Otra cosa que se dijo en la presentación del diario de
LJM, fue algo que me vino a recordar una idea que últimamente se me está
abriendo en el cerebro.
Mientras el dentista se ensañaba con mis encías en
un curetaje punzante y agresivo, casi sin compasión, he procurado pensar en esa
idea (entre otras tantas tan jugosas) que me ronda.
No recuerdo si fue Francisco Otero o José Antonio Abella o Ignacio
Sanz quien la lanzó, como quien arroja una golondrina y con ello anuncia la primavera: el diario como una especie
de diálogo con la cultura, con otros escritores, el diario como espacio
propicio para las meditaciones que puedan surgir tras la lectura.

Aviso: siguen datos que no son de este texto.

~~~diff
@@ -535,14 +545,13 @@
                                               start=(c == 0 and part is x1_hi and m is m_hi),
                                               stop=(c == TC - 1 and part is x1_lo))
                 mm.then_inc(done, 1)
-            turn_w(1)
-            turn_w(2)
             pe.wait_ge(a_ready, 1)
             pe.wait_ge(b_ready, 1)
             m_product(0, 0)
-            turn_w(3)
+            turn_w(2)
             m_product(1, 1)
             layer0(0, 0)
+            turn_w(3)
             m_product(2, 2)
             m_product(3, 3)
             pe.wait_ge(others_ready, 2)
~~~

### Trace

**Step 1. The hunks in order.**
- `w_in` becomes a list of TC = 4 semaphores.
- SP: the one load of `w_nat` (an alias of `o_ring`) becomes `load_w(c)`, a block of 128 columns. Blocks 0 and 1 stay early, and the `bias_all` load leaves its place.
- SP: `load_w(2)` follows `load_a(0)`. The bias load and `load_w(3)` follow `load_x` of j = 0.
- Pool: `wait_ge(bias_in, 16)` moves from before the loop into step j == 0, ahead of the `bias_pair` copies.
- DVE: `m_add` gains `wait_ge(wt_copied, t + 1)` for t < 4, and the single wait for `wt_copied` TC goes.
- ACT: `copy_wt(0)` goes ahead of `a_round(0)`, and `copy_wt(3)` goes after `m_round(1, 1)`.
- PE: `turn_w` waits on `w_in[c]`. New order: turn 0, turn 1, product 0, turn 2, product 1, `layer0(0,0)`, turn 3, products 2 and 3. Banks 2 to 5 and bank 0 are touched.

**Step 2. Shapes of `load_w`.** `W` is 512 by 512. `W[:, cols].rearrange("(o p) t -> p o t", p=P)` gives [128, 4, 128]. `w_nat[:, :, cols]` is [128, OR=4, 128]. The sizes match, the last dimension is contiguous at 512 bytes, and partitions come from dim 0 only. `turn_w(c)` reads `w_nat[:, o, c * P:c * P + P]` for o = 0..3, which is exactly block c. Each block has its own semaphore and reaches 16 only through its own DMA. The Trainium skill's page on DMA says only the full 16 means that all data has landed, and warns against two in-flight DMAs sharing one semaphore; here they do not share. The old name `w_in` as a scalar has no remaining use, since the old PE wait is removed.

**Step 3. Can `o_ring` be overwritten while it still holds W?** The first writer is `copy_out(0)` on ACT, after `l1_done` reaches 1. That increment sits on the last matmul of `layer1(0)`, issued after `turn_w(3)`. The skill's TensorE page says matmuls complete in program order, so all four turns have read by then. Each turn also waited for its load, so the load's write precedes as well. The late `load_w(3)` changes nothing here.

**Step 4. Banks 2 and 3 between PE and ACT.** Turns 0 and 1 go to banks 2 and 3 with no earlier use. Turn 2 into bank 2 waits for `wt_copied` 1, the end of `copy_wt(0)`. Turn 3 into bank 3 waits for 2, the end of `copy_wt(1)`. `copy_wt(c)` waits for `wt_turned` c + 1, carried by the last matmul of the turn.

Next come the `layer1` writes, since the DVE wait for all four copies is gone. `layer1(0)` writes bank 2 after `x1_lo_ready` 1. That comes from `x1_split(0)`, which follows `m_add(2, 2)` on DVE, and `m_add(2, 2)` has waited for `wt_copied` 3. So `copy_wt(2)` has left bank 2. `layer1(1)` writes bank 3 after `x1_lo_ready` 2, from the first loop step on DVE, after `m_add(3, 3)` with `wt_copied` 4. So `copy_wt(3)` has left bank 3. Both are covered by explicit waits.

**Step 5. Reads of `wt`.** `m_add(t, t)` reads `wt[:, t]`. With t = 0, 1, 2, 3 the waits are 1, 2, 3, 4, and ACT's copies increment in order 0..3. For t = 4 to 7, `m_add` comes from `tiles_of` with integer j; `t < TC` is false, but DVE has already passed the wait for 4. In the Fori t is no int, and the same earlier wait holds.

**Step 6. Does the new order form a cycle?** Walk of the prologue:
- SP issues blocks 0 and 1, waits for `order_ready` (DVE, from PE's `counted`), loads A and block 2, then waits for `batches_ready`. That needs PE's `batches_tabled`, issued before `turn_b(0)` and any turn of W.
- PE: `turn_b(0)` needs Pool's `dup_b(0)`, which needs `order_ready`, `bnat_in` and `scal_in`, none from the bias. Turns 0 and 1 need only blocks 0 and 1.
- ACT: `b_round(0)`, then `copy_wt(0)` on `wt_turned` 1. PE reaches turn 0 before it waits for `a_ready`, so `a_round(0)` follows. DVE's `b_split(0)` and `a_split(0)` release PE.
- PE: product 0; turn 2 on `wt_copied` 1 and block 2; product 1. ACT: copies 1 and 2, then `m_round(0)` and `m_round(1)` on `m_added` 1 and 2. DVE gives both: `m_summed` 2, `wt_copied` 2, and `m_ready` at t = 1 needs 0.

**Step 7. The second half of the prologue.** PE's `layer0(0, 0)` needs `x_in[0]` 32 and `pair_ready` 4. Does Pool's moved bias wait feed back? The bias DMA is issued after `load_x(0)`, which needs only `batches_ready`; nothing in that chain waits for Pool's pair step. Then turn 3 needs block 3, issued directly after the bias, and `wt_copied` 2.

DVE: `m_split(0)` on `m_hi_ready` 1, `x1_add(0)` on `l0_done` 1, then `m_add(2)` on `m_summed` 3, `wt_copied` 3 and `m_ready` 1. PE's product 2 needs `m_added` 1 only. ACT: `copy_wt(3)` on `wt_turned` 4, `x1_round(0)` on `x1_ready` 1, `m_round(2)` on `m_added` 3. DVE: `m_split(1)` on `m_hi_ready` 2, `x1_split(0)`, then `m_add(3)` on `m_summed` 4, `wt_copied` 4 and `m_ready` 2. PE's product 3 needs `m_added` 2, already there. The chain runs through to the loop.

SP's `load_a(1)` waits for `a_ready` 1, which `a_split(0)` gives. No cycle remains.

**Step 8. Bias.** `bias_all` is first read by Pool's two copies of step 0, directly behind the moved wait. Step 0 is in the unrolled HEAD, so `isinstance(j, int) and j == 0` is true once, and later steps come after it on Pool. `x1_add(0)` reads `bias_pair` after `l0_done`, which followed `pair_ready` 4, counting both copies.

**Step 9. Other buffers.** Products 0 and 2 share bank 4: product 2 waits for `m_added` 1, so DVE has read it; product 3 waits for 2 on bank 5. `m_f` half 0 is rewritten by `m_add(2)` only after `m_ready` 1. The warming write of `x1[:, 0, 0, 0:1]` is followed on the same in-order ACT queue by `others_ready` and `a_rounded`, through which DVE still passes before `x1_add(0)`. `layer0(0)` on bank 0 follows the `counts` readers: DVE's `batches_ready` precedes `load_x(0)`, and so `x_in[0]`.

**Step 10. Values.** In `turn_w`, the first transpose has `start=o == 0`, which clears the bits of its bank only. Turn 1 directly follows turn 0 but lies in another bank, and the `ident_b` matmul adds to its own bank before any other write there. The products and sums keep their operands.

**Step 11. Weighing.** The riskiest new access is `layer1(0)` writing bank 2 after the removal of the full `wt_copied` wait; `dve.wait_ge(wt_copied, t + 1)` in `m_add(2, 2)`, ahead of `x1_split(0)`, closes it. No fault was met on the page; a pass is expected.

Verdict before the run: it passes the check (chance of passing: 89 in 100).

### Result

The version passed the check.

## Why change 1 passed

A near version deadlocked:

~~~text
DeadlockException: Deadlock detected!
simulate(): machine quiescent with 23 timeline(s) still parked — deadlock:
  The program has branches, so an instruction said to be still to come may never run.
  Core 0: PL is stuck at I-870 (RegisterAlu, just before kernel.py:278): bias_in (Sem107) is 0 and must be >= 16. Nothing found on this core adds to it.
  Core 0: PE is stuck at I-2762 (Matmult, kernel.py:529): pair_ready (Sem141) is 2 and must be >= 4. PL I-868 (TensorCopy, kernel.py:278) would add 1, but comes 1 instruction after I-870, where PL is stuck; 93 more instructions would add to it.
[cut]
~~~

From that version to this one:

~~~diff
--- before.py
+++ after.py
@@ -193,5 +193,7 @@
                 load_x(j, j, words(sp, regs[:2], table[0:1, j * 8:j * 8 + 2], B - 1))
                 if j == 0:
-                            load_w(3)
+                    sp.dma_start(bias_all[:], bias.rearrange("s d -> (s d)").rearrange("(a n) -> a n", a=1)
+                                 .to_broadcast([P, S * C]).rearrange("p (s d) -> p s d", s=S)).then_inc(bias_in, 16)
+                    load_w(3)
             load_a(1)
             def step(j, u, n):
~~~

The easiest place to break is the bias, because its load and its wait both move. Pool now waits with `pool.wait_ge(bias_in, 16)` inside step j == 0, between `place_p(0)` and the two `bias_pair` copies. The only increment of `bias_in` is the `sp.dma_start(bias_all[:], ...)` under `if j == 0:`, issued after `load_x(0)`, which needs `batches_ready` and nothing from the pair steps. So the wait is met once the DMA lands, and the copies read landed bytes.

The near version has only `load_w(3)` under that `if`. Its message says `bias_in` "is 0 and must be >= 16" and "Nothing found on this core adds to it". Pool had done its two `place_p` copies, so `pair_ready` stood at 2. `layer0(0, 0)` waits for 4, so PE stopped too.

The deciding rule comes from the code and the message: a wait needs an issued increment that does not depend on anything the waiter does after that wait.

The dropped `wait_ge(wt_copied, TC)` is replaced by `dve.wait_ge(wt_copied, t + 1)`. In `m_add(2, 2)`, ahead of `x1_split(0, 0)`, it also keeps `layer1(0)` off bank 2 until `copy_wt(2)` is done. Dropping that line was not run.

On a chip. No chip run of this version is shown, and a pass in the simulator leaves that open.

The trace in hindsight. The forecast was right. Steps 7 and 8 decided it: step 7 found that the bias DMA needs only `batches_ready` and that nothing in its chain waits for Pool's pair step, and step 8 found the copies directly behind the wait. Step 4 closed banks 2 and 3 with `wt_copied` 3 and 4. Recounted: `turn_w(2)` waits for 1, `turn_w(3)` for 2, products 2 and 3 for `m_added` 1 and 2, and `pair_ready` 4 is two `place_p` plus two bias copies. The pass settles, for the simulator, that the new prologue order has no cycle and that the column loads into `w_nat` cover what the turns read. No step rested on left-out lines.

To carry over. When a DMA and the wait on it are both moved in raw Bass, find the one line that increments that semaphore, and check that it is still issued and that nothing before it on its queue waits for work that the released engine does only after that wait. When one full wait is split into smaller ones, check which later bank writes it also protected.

Uno, como aficionado a leer diarios (nunca sabré si lo escribo porque me gusta leerlos, o bien me gusta leerlos, porque siempre he querido
escribirlo), acaba por encontrar en casi todos ellos esa charla. Con más o
menos asiduidad, pero casi siempre aparece.

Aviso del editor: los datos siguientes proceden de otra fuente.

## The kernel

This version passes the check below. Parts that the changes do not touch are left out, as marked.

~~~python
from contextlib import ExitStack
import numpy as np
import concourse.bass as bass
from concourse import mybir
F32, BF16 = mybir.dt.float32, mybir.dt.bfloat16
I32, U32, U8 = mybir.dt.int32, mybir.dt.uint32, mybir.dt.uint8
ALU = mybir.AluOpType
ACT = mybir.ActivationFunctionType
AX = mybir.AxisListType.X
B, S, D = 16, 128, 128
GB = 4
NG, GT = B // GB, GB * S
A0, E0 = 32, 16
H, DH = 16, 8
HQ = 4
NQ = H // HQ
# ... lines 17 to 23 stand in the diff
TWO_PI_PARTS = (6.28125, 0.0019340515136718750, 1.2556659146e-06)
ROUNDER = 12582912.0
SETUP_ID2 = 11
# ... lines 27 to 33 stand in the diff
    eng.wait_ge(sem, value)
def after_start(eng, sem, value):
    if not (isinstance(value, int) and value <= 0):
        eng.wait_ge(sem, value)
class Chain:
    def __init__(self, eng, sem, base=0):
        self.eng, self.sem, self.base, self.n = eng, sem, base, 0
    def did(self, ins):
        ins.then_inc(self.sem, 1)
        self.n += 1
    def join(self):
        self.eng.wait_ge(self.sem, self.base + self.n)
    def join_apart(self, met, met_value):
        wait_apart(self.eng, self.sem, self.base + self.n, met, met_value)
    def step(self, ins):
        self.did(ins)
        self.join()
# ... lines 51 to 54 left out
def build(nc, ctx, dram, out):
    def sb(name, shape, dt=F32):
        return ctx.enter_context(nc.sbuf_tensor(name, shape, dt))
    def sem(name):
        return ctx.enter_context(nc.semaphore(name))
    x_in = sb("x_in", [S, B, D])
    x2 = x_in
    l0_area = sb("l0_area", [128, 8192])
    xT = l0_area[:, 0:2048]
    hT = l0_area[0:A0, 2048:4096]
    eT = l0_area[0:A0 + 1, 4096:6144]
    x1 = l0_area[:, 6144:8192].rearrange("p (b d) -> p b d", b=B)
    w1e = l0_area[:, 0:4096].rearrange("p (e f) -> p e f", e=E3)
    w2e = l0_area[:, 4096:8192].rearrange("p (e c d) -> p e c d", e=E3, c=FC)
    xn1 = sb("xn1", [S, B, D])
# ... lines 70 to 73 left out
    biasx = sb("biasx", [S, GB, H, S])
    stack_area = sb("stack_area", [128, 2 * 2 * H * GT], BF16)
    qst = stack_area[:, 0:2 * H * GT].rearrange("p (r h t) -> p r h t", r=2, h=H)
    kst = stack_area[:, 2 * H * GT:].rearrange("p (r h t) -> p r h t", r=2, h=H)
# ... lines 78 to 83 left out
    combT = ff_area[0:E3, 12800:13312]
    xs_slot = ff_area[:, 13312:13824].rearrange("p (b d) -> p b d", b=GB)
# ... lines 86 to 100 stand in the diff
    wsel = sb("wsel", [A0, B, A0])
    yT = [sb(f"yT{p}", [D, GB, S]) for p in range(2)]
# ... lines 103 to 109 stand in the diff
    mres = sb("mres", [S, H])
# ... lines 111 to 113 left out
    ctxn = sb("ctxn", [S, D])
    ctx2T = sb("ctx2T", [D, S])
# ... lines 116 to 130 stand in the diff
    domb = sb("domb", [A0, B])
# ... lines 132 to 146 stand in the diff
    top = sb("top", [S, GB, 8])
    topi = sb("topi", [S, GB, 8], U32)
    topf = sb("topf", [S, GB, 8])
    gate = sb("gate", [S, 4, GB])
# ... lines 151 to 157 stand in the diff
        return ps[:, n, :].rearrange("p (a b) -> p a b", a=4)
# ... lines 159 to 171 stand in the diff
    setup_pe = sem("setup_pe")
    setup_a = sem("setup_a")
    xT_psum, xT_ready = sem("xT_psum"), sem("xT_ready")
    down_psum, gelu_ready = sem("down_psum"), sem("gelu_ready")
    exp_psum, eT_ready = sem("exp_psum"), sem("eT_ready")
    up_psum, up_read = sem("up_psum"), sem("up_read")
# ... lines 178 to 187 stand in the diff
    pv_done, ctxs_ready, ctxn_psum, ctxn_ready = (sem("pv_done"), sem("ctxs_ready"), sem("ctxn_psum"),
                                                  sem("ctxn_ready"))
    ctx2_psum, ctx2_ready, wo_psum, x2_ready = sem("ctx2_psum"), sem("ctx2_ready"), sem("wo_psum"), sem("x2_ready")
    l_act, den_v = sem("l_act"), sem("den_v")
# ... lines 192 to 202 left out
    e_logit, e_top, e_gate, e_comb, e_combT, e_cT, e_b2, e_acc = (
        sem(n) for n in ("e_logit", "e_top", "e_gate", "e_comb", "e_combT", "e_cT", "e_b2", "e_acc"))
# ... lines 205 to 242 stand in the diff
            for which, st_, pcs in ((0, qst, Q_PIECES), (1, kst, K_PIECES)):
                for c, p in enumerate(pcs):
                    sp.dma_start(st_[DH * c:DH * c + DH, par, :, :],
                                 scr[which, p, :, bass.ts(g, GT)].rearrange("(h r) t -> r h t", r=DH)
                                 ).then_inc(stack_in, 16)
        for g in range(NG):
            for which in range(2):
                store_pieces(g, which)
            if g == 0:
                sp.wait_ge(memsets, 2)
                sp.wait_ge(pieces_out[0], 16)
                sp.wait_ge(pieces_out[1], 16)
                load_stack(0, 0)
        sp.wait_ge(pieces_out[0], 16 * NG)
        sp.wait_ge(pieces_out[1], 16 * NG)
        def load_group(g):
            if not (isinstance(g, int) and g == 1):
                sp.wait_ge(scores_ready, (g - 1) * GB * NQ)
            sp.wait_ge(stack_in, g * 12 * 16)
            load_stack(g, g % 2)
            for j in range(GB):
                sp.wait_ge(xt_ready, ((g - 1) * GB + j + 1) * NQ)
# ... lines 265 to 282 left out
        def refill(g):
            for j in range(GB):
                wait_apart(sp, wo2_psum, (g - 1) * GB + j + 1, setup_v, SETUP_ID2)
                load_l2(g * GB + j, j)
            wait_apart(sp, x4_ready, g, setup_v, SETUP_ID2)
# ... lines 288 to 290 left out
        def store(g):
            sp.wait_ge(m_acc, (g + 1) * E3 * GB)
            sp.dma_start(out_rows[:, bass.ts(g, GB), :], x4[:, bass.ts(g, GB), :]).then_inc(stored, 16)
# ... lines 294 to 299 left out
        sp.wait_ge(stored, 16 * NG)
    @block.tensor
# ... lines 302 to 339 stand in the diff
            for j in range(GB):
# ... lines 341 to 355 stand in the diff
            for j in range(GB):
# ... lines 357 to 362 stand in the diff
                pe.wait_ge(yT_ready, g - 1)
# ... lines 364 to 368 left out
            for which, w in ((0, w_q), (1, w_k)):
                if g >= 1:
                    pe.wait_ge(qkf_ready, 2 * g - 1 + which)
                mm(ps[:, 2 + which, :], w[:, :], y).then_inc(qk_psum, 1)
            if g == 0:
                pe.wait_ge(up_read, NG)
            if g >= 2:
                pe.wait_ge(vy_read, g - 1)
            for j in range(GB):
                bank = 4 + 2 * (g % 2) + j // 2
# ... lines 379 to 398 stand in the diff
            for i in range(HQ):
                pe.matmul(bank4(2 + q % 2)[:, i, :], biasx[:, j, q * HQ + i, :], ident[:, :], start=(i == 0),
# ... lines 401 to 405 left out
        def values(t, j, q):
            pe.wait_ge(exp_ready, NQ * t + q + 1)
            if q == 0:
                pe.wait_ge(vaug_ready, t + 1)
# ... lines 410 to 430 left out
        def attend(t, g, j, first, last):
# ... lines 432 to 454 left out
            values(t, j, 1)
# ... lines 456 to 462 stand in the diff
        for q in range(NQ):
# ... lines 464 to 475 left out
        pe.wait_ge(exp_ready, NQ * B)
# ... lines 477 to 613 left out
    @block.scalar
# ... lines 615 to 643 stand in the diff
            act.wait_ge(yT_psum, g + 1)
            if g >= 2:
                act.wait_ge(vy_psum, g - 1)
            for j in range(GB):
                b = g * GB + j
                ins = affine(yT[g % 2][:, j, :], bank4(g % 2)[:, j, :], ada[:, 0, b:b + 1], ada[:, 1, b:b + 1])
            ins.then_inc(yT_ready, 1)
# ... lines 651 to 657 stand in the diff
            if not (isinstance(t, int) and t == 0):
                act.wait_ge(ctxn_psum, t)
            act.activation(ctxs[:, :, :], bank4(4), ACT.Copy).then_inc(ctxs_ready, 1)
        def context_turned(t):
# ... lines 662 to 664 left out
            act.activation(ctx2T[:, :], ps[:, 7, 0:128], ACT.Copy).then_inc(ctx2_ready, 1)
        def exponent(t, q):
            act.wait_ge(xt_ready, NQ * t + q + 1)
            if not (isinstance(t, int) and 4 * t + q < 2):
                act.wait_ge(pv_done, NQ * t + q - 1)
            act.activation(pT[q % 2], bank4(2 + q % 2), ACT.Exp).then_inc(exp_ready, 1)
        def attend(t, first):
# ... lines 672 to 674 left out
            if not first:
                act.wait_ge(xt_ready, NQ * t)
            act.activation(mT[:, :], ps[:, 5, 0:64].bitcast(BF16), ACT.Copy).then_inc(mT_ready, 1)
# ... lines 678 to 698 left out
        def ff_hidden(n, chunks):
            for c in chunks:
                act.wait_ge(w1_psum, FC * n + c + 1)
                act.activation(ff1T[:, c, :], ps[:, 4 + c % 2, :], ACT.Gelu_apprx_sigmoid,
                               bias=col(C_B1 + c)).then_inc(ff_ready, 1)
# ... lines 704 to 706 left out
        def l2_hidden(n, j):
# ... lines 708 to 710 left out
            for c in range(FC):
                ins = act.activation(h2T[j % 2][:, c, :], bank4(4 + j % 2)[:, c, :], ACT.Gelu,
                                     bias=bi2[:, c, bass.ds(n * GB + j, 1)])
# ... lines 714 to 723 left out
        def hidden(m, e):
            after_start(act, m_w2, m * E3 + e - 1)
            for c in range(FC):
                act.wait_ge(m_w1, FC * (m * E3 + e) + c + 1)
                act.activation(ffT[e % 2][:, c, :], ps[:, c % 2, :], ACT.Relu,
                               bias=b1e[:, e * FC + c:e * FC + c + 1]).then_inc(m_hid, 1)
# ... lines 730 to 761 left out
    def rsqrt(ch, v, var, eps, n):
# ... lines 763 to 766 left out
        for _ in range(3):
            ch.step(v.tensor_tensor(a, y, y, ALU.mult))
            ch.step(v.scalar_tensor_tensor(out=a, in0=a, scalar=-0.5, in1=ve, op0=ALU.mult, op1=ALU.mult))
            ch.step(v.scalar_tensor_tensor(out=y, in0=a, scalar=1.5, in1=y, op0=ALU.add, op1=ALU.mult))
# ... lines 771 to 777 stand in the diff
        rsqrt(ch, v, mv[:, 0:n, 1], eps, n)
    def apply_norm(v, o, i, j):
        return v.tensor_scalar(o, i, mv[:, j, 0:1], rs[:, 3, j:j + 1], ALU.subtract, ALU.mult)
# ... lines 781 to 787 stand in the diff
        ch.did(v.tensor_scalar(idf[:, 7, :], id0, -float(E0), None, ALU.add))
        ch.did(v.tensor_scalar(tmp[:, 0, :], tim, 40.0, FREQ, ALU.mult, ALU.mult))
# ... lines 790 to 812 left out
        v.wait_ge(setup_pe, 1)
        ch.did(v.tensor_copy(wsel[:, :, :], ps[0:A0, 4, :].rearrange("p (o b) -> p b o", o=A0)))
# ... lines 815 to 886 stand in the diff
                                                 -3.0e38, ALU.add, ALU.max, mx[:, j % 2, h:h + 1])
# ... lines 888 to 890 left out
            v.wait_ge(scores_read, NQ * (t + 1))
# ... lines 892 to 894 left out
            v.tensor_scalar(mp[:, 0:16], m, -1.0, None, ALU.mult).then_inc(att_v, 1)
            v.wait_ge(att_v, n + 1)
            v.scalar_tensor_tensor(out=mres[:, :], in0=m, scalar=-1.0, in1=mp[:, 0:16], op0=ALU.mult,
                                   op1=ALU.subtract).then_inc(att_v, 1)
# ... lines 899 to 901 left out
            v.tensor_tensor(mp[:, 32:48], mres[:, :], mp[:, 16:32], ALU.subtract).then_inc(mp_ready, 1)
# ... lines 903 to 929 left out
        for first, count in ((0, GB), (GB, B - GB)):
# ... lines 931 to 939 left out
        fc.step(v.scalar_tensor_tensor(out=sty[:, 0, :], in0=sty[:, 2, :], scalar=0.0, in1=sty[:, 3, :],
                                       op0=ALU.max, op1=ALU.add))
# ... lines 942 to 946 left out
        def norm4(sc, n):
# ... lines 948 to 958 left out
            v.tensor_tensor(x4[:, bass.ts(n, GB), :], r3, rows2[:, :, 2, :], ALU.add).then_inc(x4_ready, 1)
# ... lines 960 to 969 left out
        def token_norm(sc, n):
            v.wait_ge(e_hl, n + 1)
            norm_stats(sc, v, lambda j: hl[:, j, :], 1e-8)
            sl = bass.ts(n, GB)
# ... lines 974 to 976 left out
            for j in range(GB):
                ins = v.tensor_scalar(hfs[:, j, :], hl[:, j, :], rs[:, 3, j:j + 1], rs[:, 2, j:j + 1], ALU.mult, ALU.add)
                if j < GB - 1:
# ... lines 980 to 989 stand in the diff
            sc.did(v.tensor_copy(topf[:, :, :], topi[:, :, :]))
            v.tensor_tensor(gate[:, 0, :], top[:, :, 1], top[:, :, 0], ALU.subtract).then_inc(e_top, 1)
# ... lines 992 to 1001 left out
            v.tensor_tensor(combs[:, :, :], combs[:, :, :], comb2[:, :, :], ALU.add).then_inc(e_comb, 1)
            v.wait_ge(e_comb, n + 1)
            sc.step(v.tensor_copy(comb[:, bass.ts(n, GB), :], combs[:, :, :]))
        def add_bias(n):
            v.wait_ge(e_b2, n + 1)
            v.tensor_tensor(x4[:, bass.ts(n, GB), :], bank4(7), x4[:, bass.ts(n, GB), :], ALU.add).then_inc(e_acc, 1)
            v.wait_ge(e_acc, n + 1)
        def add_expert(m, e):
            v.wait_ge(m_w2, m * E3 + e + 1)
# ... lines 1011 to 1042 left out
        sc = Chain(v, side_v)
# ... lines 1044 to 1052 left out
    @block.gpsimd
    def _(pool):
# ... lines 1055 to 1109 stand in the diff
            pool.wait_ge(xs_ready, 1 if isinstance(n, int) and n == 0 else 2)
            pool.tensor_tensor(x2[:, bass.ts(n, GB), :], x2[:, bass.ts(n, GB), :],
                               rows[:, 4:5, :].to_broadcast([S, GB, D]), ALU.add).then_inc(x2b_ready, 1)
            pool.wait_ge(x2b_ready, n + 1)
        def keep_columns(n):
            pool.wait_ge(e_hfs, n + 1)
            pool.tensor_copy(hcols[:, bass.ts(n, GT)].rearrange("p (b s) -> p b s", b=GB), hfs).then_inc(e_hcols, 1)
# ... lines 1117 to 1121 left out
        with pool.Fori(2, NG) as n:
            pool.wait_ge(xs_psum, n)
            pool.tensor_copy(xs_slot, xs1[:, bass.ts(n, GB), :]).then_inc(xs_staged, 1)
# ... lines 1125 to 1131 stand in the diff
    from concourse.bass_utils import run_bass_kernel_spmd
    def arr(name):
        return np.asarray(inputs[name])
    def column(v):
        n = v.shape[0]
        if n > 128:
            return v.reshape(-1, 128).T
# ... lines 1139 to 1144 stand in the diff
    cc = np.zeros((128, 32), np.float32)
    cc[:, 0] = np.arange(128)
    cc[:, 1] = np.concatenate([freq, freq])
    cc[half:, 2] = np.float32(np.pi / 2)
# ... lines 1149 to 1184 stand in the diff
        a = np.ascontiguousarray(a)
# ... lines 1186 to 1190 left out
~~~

En algunos casos (pienso, por ejemplo, en TRR o en JSM) llega a ser tan honda
esta conversación con otros escritores que los autores no son meros nombres que ocuparon una vez un territorio en este planeta, sino que gozan de mejor salud que nosotros
mismos. Al leerlos pareciera que Platón, Montaigne, Anaximandro, Cervantes, JRJ... fueran a tomarse un güisqui o un cafelito con ellos en cualquier momento…
Y esto me lleva a otro lugar.
Me lleva, probablemente, a un punto esencial:
¿Cómo leo? No tanto, qué leo, sino cómo leo. Mientras no lo haga
con la misma intensidad atenta con la que se escucha a los amigos, no estaré
leyendo como es debido.
El joven dentista manejaba sus herramientas como un
fresador o un mecánico. Uno procuraba una especie de escisión de sí mismo,
intentaba dejar las sensaciones molestas en el reducto bucal y procuraba que el
resto siguiera a lo suyo. Pero la tarea, ciertamente, no ha sido sencilla. Tampoco para él, que ha acabado medio sudoroso.
También se dijo allí (ahora estoy seguro de que fue Abella) que la
literatura es una enfermedad. Una enfermedad a veces luminosa. Una enfermedad
que tiene dos síntomas: lectura y escritura. Y, en el caso de quien pretende
escribir, si no tiene los dos síntomas, sobre todo el primero, no hay nada que
hacer.
Si uno quiere vivir, necesita comer; si uno quiere escribir, es
imprescindible leer. Quizá en el fondo, el silencio de la conversación del que
hablaba ayer —en el caso del escritor— no sea otra cosa que la lectura atenta,
la lectura con preguntas.
Sobre todo cuando ha llegado a la cuadrante
inferior derecho, la sensaciones han sido algo más que sensaciones. Mantenerse ajeno
no era tarea fácil. De hecho que algunos músculos —a pesar de mi voluntad— se
han tensado y se han contraído más de la cuenta.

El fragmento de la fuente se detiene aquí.